= Nicole Joseph-Chin =

Trinidadian businesswoman

Nicole Joseph-Chin is the chief innovator, founder and CEO of Ms. Brafit™; a social enterprise in Trinidad who focused on healthy breasts as a catalyst for social impact.

She is a Vital Voices #VV100 Women and 2015 Vital Voices VV Lead Fellow. She participated in several VV leadership and mentoring programs between 2015 and 2021.

== Career ==
Joseph-Chin worked in the banking and financial services industry before creating Ms. Brafit™ in 2002.

She is a 2011 alumna of the US State Department IVLP. She has conducted seminars and workshops globally and has been hosted for speaking engagements about breast health, accurate fitting of bras, mastectomy care, social entrepreneurship, economic empowerment, and innovative thinking.

She was one of the Inaugural Founders elected TT Executive Director of the Women's Entrepreneurial Network of the Caribbean (an initiative of the US State Department) in 2013 and served as a regional board member until 2016.

In 2014, she pioneered the MOOC Camp series at the US Embassy in Port of Spain and in the same year, provided facilitation for a workshop on Innovative Thinking for the CARIRI Business Bootcamp series.

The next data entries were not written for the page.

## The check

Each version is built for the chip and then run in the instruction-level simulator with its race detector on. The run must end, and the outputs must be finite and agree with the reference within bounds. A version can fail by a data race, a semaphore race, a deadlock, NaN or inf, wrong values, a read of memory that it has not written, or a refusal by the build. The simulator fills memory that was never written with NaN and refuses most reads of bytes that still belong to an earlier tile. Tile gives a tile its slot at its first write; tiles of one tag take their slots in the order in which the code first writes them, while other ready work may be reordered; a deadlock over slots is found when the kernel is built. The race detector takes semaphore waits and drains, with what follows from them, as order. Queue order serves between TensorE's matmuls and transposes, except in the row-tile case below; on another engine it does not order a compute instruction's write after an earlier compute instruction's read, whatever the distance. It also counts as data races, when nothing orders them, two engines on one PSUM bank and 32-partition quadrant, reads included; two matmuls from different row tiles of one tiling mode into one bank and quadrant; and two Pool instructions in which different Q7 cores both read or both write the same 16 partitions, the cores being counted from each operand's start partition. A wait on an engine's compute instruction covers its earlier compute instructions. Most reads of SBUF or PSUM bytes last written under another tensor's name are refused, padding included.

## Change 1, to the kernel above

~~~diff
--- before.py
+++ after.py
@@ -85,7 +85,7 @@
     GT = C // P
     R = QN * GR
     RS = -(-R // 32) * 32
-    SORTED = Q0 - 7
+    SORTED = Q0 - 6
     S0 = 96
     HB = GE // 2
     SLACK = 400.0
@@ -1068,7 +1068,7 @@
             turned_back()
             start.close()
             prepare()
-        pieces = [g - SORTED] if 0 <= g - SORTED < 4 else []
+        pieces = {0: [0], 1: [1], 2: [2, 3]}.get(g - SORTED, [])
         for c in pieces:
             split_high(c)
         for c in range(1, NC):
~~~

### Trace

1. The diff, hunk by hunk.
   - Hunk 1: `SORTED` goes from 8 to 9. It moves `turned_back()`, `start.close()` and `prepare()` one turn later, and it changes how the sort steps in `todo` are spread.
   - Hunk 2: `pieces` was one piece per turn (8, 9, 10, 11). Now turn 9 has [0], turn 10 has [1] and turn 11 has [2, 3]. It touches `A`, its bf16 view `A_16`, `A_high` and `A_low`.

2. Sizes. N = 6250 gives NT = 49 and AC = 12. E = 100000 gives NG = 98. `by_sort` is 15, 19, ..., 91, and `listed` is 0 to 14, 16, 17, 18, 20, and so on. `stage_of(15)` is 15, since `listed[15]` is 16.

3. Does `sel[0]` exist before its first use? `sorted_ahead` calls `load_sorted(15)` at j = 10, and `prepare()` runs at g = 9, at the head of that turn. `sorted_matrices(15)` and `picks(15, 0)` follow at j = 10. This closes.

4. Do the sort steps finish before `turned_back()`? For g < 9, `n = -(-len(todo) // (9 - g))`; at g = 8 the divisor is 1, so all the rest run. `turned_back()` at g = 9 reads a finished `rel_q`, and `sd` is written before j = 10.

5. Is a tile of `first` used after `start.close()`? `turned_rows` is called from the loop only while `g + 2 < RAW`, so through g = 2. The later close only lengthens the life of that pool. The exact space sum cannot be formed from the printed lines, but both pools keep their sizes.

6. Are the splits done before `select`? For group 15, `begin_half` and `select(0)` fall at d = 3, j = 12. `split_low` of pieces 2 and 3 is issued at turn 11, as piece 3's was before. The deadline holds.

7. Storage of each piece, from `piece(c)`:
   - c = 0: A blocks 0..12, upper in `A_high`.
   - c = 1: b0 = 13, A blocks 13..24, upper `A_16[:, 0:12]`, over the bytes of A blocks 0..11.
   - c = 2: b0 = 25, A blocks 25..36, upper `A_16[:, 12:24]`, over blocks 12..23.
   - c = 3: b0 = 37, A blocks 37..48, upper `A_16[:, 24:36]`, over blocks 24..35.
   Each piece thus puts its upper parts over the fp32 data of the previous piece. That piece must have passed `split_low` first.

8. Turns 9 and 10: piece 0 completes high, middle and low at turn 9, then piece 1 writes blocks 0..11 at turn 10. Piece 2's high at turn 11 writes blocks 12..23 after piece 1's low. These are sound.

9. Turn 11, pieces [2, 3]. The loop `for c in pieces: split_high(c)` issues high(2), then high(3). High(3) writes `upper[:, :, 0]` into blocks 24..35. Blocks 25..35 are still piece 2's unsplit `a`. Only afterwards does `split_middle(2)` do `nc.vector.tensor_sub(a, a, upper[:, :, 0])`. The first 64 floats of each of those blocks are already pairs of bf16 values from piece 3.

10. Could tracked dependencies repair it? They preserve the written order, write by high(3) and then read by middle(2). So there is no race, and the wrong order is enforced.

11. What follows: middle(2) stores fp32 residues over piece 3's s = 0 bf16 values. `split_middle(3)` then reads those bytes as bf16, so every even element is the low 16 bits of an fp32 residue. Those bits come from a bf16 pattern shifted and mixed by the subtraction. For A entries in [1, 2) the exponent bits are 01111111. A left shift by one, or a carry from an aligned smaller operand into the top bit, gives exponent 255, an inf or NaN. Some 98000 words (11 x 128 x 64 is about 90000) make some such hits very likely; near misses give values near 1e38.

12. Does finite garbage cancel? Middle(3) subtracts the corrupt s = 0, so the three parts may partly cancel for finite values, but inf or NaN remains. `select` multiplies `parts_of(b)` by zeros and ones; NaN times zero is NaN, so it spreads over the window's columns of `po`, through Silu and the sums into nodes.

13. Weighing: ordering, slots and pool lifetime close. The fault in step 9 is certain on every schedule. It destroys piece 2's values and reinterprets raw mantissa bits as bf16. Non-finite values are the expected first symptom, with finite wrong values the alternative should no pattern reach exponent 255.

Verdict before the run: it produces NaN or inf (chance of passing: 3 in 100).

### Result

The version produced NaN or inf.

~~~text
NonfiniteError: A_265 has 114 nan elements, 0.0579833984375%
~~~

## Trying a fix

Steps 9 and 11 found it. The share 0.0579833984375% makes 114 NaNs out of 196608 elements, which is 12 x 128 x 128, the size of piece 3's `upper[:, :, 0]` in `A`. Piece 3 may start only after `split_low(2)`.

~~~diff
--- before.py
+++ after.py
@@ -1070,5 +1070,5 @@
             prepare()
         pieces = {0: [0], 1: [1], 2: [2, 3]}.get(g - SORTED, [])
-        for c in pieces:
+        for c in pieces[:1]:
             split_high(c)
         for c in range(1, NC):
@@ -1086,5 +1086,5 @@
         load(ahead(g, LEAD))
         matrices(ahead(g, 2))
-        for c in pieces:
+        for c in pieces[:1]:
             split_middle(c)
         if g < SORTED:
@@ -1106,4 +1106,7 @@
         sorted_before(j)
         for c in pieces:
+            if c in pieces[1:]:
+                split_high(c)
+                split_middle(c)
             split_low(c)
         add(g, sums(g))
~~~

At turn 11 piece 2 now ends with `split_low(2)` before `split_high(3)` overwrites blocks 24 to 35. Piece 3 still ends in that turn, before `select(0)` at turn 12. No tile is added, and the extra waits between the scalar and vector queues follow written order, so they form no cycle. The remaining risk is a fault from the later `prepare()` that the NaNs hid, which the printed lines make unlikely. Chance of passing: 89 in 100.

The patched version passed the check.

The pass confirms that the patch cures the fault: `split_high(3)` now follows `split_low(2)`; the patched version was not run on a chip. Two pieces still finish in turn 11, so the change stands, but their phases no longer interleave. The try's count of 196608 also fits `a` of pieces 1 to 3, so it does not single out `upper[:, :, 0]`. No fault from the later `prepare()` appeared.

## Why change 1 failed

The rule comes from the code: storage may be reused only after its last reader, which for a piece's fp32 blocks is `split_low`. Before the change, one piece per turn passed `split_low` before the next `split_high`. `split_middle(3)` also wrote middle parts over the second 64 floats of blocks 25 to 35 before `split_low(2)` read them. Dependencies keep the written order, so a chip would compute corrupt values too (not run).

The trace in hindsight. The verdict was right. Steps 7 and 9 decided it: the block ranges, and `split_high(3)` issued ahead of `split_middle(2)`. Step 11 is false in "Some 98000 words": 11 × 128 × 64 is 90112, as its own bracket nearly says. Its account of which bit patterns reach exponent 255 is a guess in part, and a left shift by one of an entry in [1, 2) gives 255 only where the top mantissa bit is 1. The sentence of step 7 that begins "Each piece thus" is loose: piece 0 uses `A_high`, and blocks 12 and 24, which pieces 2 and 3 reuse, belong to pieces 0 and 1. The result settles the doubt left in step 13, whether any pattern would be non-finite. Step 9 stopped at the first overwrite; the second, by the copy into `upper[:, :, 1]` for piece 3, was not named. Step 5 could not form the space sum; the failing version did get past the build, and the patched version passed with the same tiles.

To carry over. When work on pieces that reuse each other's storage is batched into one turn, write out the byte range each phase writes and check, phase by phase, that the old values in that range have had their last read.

Joseph-Chin has designed breast-care, prevention, awareness and survivorship tools, including the "Treatment Companion", a journal that encourages women to store their medical records in a transportable and attractive package as well as the "Pink Slip Project", "Beauty Beyond the Bruises". In October 2016 Joseph-Chin introduced the global and multi-lingual breast care awareness campaign "The Gesture That Saves" - in San Francisco California to 100 global peers from 40 countries during the VV100 retreat.

Joseph-Chin has designed a comprehensive breast-care solutions toolkit and in 2016 was working on a design for a reproductive-health advocacy program.